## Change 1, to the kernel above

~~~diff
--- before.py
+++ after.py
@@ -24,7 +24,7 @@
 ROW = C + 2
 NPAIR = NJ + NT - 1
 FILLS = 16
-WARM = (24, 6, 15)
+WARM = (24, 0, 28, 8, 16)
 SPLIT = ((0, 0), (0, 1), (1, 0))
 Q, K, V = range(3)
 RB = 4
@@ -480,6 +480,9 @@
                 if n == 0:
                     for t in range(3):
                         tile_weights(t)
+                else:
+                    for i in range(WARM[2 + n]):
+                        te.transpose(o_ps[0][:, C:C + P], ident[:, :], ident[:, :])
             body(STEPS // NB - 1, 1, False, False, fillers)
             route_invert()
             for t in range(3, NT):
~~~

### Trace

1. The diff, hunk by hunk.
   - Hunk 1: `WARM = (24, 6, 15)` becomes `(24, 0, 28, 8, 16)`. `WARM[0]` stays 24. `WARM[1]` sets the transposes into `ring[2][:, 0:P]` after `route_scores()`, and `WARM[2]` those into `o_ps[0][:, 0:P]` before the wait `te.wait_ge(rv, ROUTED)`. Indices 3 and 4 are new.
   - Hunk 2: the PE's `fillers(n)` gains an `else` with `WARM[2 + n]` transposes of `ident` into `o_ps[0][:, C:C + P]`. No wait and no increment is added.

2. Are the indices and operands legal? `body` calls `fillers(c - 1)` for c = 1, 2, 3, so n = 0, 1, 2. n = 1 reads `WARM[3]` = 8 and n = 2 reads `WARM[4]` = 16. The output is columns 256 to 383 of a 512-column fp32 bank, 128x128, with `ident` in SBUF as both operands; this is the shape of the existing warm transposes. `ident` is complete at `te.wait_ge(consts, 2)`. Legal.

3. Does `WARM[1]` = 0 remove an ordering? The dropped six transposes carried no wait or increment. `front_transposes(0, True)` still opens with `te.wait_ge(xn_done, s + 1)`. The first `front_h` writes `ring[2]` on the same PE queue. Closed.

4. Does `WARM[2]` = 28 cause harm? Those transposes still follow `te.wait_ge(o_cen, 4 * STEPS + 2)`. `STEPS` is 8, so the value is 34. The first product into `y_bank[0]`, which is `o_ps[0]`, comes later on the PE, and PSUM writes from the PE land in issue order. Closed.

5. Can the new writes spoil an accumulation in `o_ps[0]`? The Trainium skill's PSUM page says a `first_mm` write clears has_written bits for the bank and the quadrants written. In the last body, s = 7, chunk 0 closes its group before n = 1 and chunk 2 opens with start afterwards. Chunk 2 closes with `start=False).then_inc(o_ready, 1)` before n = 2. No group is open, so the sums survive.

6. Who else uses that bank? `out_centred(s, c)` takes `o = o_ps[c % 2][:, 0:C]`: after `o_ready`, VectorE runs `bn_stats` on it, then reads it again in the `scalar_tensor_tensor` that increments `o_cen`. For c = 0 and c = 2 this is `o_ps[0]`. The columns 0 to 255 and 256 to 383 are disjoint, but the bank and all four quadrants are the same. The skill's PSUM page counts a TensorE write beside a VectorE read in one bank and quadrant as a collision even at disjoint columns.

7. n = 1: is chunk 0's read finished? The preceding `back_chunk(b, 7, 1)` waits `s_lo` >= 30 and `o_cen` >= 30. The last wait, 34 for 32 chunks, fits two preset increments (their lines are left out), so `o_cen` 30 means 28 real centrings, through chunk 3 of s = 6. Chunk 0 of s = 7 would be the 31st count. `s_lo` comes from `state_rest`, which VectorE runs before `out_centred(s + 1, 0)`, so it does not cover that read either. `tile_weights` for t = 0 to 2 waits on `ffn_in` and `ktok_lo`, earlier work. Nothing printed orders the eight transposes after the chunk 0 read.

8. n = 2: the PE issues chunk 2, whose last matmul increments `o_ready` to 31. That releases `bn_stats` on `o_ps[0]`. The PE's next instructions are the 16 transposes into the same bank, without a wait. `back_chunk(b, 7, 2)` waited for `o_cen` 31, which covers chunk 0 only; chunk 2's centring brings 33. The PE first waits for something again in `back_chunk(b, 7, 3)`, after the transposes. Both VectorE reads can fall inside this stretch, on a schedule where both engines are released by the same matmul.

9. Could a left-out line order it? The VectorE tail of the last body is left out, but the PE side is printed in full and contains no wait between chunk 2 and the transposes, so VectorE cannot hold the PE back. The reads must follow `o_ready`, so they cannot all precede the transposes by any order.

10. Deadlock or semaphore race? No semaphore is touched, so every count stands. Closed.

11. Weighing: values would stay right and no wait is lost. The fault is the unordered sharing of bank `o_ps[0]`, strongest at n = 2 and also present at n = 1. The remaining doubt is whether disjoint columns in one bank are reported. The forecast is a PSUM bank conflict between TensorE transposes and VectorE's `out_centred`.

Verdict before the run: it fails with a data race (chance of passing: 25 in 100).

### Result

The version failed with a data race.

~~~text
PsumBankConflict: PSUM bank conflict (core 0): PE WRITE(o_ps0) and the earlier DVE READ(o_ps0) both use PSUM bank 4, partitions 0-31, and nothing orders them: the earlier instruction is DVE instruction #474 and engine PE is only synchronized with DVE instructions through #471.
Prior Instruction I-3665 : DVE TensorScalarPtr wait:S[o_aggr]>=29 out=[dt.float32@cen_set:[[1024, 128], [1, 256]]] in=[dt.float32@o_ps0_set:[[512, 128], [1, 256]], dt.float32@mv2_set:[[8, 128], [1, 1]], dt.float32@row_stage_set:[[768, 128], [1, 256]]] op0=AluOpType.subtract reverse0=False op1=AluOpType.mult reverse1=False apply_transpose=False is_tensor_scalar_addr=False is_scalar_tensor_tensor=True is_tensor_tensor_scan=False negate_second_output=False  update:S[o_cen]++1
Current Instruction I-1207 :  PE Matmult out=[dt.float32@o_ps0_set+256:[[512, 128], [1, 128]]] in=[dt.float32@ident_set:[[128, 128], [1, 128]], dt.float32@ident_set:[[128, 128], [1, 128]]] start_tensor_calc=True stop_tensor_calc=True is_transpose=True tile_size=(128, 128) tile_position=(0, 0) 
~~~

+===+

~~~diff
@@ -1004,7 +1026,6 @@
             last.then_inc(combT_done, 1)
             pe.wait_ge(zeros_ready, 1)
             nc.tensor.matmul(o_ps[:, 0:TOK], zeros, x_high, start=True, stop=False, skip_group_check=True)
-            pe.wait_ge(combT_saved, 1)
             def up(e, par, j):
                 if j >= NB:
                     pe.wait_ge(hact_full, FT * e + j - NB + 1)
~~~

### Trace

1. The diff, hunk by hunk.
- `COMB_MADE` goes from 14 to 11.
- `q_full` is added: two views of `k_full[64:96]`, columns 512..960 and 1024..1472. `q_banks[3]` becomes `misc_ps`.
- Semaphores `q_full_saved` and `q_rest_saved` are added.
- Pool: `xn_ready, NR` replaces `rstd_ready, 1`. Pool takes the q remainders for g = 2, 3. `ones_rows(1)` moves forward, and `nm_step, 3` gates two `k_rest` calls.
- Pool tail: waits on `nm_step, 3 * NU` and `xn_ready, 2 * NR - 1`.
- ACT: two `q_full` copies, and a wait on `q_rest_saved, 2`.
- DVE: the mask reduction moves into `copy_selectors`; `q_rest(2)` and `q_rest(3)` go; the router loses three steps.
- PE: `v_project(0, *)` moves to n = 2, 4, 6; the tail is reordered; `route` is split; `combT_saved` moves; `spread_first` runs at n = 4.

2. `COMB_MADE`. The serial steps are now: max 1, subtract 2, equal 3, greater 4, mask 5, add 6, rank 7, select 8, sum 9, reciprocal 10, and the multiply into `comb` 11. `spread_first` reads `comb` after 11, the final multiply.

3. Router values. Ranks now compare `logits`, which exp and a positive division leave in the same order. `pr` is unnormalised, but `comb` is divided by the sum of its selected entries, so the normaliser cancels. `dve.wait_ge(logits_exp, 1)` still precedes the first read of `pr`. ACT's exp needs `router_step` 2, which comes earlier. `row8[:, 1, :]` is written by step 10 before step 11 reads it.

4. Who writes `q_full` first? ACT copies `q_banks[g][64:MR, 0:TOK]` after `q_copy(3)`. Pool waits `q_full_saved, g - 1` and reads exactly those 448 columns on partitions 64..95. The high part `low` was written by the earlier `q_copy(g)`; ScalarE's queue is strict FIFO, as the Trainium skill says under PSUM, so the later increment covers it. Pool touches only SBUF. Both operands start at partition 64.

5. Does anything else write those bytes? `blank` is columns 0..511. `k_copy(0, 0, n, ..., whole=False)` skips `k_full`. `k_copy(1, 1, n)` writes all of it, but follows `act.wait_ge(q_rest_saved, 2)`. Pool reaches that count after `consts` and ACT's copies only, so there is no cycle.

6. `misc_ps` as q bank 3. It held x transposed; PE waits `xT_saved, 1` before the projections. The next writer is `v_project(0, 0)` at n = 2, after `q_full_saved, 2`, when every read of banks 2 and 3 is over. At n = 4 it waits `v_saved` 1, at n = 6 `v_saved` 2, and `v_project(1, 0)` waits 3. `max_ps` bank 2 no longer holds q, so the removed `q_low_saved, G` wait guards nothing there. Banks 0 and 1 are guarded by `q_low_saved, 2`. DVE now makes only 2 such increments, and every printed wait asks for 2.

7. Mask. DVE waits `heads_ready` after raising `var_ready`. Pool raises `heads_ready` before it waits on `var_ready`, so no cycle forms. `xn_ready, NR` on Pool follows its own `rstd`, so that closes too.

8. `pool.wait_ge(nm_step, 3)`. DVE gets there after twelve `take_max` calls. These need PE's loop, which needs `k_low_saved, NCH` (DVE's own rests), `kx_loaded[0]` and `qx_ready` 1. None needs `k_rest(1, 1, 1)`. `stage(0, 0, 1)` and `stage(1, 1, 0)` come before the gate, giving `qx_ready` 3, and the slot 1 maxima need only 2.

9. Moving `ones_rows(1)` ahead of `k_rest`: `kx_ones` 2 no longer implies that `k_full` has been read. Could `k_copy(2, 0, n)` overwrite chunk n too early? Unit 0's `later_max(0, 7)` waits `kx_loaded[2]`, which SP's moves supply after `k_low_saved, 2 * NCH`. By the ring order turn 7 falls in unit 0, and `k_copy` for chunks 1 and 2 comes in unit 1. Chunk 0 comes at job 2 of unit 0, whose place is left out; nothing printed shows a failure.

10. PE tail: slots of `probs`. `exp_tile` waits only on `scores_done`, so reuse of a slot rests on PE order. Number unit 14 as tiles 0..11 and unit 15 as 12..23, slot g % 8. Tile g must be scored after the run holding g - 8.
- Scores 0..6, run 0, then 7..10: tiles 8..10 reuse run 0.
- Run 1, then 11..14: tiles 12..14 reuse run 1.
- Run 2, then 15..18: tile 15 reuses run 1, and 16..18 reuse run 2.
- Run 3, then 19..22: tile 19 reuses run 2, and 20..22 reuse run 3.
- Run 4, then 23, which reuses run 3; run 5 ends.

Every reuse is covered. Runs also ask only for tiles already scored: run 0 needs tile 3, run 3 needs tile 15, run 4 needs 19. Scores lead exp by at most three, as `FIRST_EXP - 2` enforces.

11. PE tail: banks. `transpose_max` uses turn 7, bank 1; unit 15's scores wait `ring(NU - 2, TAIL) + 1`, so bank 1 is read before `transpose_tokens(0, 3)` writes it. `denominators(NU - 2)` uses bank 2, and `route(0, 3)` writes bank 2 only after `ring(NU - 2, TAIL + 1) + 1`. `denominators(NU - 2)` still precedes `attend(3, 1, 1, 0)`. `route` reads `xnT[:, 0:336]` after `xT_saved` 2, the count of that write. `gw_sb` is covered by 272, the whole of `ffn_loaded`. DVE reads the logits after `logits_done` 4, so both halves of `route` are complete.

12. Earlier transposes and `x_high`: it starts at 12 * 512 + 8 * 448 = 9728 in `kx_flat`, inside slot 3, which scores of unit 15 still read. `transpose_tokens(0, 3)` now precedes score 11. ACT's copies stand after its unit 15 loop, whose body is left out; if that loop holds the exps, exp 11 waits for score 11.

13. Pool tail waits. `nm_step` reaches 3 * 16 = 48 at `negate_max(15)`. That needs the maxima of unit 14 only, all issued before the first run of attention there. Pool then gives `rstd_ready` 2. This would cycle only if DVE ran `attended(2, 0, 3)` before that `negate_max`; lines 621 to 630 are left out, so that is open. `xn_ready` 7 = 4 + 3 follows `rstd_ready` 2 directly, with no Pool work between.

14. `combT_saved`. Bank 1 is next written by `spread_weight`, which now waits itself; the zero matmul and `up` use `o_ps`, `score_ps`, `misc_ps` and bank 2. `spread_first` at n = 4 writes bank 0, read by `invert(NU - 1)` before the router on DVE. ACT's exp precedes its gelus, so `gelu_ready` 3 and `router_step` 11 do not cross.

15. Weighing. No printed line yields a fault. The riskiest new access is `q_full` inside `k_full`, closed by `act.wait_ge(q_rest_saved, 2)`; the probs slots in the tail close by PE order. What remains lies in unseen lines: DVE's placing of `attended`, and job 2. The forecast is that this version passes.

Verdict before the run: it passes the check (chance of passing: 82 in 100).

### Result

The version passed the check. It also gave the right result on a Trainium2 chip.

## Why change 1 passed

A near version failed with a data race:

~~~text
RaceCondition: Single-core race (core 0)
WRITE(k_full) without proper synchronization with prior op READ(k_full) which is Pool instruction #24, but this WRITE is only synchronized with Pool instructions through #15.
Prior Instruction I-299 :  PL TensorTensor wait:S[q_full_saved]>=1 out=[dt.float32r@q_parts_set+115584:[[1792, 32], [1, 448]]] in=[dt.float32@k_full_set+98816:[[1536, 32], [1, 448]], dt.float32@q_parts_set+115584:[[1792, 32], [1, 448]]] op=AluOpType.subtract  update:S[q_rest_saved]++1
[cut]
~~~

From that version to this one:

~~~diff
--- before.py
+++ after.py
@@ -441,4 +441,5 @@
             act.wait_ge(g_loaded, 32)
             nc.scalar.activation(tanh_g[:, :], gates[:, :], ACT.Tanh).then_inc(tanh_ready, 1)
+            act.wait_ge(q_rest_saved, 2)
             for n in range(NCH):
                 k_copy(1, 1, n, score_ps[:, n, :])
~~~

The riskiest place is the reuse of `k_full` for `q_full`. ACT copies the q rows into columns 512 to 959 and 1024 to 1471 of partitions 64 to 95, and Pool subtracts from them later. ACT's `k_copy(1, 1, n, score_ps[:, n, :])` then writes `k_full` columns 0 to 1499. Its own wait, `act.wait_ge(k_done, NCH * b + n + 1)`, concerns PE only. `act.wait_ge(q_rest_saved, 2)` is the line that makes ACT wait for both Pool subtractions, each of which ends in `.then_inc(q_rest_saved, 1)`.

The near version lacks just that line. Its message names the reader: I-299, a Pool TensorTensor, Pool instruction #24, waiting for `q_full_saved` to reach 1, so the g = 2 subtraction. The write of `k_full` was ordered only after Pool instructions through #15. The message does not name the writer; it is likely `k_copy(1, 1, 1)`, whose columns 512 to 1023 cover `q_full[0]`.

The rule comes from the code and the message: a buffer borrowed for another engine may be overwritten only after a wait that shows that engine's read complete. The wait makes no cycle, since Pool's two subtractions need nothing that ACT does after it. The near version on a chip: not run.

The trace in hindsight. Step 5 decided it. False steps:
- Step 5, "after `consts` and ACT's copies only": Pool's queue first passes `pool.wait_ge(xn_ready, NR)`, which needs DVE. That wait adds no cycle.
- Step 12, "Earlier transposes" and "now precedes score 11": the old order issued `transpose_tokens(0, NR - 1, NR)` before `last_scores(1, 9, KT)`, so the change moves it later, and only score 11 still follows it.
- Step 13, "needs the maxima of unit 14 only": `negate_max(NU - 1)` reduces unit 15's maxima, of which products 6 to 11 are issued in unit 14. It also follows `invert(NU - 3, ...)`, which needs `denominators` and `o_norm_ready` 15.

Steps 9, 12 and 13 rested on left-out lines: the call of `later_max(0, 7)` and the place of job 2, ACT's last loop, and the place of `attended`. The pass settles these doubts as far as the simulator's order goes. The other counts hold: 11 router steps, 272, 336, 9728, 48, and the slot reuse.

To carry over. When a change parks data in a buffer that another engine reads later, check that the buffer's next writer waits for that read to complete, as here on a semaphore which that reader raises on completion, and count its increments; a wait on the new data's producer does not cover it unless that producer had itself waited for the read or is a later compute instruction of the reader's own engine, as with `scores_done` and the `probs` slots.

+===+

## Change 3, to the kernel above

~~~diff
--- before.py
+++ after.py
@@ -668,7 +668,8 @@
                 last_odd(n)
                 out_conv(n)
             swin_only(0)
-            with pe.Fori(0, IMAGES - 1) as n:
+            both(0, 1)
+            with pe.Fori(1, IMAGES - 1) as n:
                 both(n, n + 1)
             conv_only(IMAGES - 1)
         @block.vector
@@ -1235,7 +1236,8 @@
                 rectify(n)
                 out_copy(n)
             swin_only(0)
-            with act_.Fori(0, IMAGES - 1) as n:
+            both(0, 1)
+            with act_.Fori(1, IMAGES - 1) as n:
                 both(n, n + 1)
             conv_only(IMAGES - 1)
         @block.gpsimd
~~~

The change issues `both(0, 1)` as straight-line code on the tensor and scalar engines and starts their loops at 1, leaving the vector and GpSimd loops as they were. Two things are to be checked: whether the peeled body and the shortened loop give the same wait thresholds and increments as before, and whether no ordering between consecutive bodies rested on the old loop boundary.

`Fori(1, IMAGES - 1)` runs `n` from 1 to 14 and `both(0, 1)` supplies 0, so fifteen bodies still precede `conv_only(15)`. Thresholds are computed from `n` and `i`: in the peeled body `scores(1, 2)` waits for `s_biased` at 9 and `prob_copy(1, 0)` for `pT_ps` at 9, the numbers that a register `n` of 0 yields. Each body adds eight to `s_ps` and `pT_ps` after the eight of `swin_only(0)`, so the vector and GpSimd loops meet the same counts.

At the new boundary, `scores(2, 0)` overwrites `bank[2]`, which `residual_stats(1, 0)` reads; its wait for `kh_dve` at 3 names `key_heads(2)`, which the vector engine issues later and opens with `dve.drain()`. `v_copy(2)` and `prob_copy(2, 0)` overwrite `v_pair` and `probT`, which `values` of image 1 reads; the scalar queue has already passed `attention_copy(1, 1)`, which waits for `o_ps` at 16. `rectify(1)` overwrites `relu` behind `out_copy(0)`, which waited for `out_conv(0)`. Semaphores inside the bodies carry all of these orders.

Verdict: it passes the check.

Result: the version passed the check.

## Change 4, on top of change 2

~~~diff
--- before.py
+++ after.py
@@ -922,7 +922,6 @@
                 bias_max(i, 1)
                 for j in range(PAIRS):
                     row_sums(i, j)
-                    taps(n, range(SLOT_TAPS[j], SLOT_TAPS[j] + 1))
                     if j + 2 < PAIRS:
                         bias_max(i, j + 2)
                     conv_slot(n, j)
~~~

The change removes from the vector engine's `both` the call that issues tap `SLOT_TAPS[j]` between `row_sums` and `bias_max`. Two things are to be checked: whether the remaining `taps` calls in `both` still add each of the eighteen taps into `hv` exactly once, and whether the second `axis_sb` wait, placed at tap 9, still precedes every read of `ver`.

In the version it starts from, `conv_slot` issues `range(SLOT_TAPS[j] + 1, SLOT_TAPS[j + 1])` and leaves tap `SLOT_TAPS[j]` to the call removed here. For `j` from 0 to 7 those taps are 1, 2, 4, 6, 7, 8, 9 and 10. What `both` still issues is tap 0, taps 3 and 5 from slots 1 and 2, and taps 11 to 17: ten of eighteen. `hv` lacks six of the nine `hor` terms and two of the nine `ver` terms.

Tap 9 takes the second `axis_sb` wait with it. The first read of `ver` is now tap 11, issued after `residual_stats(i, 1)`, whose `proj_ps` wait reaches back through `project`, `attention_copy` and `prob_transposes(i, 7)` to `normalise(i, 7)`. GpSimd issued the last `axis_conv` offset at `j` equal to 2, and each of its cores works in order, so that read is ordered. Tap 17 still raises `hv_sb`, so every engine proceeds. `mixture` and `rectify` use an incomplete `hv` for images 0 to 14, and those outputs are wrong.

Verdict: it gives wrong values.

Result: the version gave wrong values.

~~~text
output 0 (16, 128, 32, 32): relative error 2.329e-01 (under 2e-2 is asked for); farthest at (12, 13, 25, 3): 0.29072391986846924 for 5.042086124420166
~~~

+===+

**TASK PROMPT**
From the records above, copy only the lines starting with the line that holds "- Run 4, then" and going on through the line that holds "Every reuse is", exactly as written.

**ANSWER FOR THE TASK**
- Run 4, then 23, which reuses run 3; run 5 ends.

Every reuse is covered. Runs also ask only for tiles already scored: run 0 needs tile 3, run 3 needs tile 15, run 4 needs 19. Scores lead exp by at most three, as `FIRST_EXP - 2` enforces.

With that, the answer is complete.